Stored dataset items
+---+

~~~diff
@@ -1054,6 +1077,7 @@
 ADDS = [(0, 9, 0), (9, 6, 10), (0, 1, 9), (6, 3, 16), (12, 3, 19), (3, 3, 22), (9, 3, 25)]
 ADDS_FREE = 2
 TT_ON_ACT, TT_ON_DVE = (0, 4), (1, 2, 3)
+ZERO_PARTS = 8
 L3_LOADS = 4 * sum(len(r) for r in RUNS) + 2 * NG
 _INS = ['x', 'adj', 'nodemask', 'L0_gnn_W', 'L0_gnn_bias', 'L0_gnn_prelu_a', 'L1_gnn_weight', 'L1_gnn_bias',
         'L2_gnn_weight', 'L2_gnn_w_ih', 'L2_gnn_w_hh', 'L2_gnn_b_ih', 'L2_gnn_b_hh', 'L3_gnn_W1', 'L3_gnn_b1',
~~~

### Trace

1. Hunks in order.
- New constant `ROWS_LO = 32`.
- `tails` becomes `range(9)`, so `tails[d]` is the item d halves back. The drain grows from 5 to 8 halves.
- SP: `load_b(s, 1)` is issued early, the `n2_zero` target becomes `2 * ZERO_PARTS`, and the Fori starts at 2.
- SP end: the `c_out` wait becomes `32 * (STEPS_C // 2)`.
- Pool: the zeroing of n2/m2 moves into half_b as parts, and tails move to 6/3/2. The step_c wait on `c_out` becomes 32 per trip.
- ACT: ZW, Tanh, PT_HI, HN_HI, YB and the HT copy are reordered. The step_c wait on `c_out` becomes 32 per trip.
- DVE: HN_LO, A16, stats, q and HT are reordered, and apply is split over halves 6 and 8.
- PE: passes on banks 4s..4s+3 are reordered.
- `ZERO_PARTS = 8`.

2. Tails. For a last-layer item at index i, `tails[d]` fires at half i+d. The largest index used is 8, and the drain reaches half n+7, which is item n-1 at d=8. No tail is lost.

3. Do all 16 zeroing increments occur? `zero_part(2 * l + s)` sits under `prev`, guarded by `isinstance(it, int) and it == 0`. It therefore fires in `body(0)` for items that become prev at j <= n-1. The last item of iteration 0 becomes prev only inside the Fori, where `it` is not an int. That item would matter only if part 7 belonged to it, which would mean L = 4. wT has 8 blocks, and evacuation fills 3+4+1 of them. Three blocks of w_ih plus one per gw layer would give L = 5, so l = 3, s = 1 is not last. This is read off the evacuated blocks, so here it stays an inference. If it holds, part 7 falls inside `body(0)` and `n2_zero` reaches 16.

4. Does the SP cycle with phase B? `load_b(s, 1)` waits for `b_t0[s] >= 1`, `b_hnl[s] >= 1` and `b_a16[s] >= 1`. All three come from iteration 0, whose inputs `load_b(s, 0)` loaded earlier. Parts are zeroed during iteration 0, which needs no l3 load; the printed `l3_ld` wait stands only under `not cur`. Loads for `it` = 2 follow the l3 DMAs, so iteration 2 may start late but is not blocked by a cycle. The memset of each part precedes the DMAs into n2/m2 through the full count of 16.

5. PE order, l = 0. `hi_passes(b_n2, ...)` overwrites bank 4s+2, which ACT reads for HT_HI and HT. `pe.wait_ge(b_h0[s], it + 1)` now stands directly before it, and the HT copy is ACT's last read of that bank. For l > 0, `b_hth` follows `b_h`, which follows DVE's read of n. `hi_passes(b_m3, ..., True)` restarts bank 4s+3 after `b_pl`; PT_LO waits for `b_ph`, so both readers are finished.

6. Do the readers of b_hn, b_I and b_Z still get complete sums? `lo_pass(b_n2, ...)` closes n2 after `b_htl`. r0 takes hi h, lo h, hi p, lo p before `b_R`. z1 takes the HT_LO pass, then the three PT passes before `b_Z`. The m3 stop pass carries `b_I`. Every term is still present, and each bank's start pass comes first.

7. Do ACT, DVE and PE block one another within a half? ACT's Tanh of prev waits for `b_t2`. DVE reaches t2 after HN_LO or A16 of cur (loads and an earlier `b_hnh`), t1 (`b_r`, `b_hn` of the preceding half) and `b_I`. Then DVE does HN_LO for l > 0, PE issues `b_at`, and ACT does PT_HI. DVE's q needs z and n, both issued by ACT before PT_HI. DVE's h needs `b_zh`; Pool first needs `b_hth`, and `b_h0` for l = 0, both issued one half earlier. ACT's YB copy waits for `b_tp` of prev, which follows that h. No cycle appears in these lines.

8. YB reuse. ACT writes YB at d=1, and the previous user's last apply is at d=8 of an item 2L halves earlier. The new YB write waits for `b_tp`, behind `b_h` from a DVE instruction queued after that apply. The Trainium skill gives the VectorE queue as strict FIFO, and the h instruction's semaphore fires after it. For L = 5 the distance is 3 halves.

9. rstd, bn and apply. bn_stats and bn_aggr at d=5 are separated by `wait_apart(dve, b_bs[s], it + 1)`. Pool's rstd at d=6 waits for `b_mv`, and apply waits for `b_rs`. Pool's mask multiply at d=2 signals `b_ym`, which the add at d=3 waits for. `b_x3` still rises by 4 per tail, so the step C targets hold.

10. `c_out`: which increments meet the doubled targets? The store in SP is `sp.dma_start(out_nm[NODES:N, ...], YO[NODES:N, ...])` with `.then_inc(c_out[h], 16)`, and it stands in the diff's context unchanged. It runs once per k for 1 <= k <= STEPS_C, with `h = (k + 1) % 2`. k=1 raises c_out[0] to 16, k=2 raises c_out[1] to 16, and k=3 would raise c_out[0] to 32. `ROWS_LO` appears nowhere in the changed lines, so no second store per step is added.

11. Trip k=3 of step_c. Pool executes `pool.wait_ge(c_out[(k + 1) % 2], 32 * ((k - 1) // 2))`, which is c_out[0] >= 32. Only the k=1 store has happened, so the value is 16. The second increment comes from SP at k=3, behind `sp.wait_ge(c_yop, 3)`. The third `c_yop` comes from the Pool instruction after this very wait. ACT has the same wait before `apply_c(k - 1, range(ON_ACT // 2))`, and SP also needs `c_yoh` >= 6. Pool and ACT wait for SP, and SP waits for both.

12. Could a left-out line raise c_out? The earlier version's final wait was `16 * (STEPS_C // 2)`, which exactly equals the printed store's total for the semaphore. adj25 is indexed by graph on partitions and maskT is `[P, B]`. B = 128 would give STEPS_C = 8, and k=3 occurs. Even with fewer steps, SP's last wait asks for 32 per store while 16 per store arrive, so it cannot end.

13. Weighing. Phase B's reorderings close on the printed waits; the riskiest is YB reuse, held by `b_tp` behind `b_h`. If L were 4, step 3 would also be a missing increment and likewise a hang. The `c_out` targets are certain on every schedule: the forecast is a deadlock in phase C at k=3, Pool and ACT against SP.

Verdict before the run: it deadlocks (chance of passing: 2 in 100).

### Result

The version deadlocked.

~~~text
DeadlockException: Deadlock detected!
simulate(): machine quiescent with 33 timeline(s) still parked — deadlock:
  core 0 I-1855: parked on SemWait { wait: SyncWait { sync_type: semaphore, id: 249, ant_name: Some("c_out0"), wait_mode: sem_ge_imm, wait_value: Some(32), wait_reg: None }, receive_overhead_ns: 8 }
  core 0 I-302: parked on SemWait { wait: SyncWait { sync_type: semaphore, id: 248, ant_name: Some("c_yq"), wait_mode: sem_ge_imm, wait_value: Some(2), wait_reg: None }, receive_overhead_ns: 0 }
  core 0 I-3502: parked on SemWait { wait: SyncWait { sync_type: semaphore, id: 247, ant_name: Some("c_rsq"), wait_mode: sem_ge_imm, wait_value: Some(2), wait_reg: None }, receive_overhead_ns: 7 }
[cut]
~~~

+---+

**What to produce:** Nothing in the records should be left out; write all of them out again exactly.

**Exercise response:**
~~~diff
@@ -1054,6 +1077,7 @@
 ADDS = [(0, 9, 0), (9, 6, 10), (0, 1, 9), (6, 3, 16), (12, 3, 19), (3, 3, 22), (9, 3, 25)]
 ADDS_FREE = 2
 TT_ON_ACT, TT_ON_DVE = (0, 4), (1, 2, 3)
+ZERO_PARTS = 8
 L3_LOADS = 4 * sum(len(r) for r in RUNS) + 2 * NG
 _INS = ['x', 'adj', 'nodemask', 'L0_gnn_W', 'L0_gnn_bias', 'L0_gnn_prelu_a', 'L1_gnn_weight', 'L1_gnn_bias',
         'L2_gnn_weight', 'L2_gnn_w_ih', 'L2_gnn_w_hh', 'L2_gnn_b_ih', 'L2_gnn_b_hh', 'L3_gnn_W1', 'L3_gnn_b1',
~~~

### Trace

1. Hunks in order.
- New constant `ROWS_LO = 32`.
- `tails` becomes `range(9)`, so `tails[d]` is the item d halves back. The drain grows from 5 to 8 halves.
- SP: `load_b(s, 1)` is issued early, the `n2_zero` target becomes `2 * ZERO_PARTS`, and the Fori starts at 2.
- SP end: the `c_out` wait becomes `32 * (STEPS_C // 2)`.
- Pool: the zeroing of n2/m2 moves into half_b as parts, and tails move to 6/3/2. The step_c wait on `c_out` becomes 32 per trip.
- ACT: ZW, Tanh, PT_HI, HN_HI, YB and the HT copy are reordered. The step_c wait on `c_out` becomes 32 per trip.
- DVE: HN_LO, A16, stats, q and HT are reordered, and apply is split over halves 6 and 8.
- PE: passes on banks 4s..4s+3 are reordered.
- `ZERO_PARTS = 8`.

2. Tails. For a last-layer item at index i, `tails[d]` fires at half i+d. The largest index used is 8, and the drain reaches half n+7, which is item n-1 at d=8. No tail is lost.

3. Do all 16 zeroing increments occur? `zero_part(2 * l + s)` sits under `prev`, guarded by `isinstance(it, int) and it == 0`. It therefore fires in `body(0)` for items that become prev at j <= n-1. The last item of iteration 0 becomes prev only inside the Fori, where `it` is not an int. That item would matter only if part 7 belonged to it, which would mean L = 4. wT has 8 blocks, and evacuation fills 3+4+1 of them. Three blocks of w_ih plus one per gw layer would give L = 5, so l = 3, s = 1 is not last. This is read off the evacuated blocks, so here it stays an inference. If it holds, part 7 falls inside `body(0)` and `n2_zero` reaches 16.

4. Does the SP cycle with phase B? `load_b(s, 1)` waits for `b_t0[s] >= 1`, `b_hnl[s] >= 1` and `b_a16[s] >= 1`. All three come from iteration 0, whose inputs `load_b(s, 0)` loaded earlier. Parts are zeroed during iteration 0, which needs no l3 load; the printed `l3_ld` wait stands only under `not cur`. Loads for `it` = 2 follow the l3 DMAs, so iteration 2 may start late but is not blocked by a cycle. The memset of each part precedes the DMAs into n2/m2 through the full count of 16.

5. PE order, l = 0. `hi_passes(b_n2, ...)` overwrites bank 4s+2, which ACT reads for HT_HI and HT. `pe.wait_ge(b_h0[s], it + 1)` now stands directly before it, and the HT copy is ACT's last read of that bank. For l > 0, `b_hth` follows `b_h`, which follows DVE's read of n. `hi_passes(b_m3, ..., True)` restarts bank 4s+3 after `b_pl`; PT_LO waits for `b_ph`, so both readers are finished.

6. Do the readers of b_hn, b_I and b_Z still get complete sums? `lo_pass(b_n2, ...)` closes n2 after `b_htl`. r0 takes hi h, lo h, hi p, lo p before `b_R`. z1 takes the HT_LO pass, then the three PT passes before `b_Z`. The m3 stop pass carries `b_I`. Every term is still present, and each bank's start pass comes first.

7. Do ACT, DVE and PE block one another within a half? ACT's Tanh of prev waits for `b_t2`. DVE reaches t2 after HN_LO or A16 of cur (loads and an earlier `b_hnh`), t1 (`b_r`, `b_hn` of the preceding half) and `b_I`. Then DVE does HN_LO for l > 0, PE issues `b_at`, and ACT does PT_HI. DVE's q needs z and n, both issued by ACT before PT_HI. DVE's h needs `b_zh`; Pool first needs `b_hth`, and `b_h0` for l = 0, both issued one half earlier. ACT's YB copy waits for `b_tp` of prev, which follows that h. No cycle appears in these lines.

8. YB reuse. ACT writes YB at d=1, and the previous user's last apply is at d=8 of an item 2L halves earlier. The new YB write waits for `b_tp`, behind `b_h` from a DVE instruction queued after that apply. The Trainium skill gives the VectorE queue as strict FIFO, and the h instruction's semaphore fires after it. For L = 5 the distance is 3 halves.

9. rstd, bn and apply. bn_stats and bn_aggr at d=5 are separated by `wait_apart(dve, b_bs[s], it + 1)`. Pool's rstd at d=6 waits for `b_mv`, and apply waits for `b_rs`. Pool's mask multiply at d=2 signals `b_ym`, which the add at d=3 waits for. `b_x3` still rises by 4 per tail, so the step C targets hold.

10. `c_out`: which increments meet the doubled targets? The store in SP is `sp.dma_start(out_nm[NODES:N, ...], YO[NODES:N, ...])` with `.then_inc(c_out[h], 16)`, and it stands in the diff's context unchanged. It runs once per k for 1 <= k <= STEPS_C, with `h = (k + 1) % 2`. k=1 raises c_out[0] to 16, k=2 raises c_out[1] to 16, and k=3 would raise c_out[0] to 32. `ROWS_LO` appears nowhere in the changed lines, so no second store per step is added.

11. Trip k=3 of step_c. Pool executes `pool.wait_ge(c_out[(k + 1) % 2], 32 * ((k - 1) // 2))`, which is c_out[0] >= 32. Only the k=1 store has happened, so the value is 16. The second increment comes from SP at k=3, behind `sp.wait_ge(c_yop, 3)`. The third `c_yop` comes from the Pool instruction after this very wait. ACT has the same wait before `apply_c(k - 1, range(ON_ACT // 2))`, and SP also needs `c_yoh` >= 6. Pool and ACT wait for SP, and SP waits for both.

12. Could a left-out line raise c_out? The earlier version's final wait was `16 * (STEPS_C // 2)`, which exactly equals the printed store's total for the semaphore. adj25 is indexed by graph on partitions and maskT is `[P, B]`. B = 128 would give STEPS_C = 8, and k=3 occurs. Even with fewer steps, SP's last wait asks for 32 per store while 16 per store arrive, so it cannot end.

13. Weighing. Phase B's reorderings close on the printed waits; the riskiest is YB reuse, held by `b_tp` behind `b_h`. If L were 4, step 3 would also be a missing increment and likewise a hang. The `c_out` targets are certain on every schedule: the forecast is a deadlock in phase C at k=3, Pool and ACT against SP.

Verdict before the run: it deadlocks (chance of passing: 2 in 100).

### Result

The version deadlocked.

~~~text
DeadlockException: Deadlock detected!
simulate(): machine quiescent with 33 timeline(s) still parked — deadlock:
  core 0 I-1855: parked on SemWait { wait: SyncWait { sync_type: semaphore, id: 249, ant_name: Some("c_out0"), wait_mode: sem_ge_imm, wait_value: Some(32), wait_reg: None }, receive_overhead_ns: 8 }
  core 0 I-302: parked on SemWait { wait: SyncWait { sync_type: semaphore, id: 248, ant_name: Some("c_yq"), wait_mode: sem_ge_imm, wait_value: Some(2), wait_reg: None }, receive_overhead_ns: 0 }
  core 0 I-3502: parked on SemWait { wait: SyncWait { sync_type: semaphore, id: 247, ant_name: Some("c_rsq"), wait_mode: sem_ge_imm, wait_value: Some(2), wait_reg: None }, receive_overhead_ns: 7 }
[cut]
~~~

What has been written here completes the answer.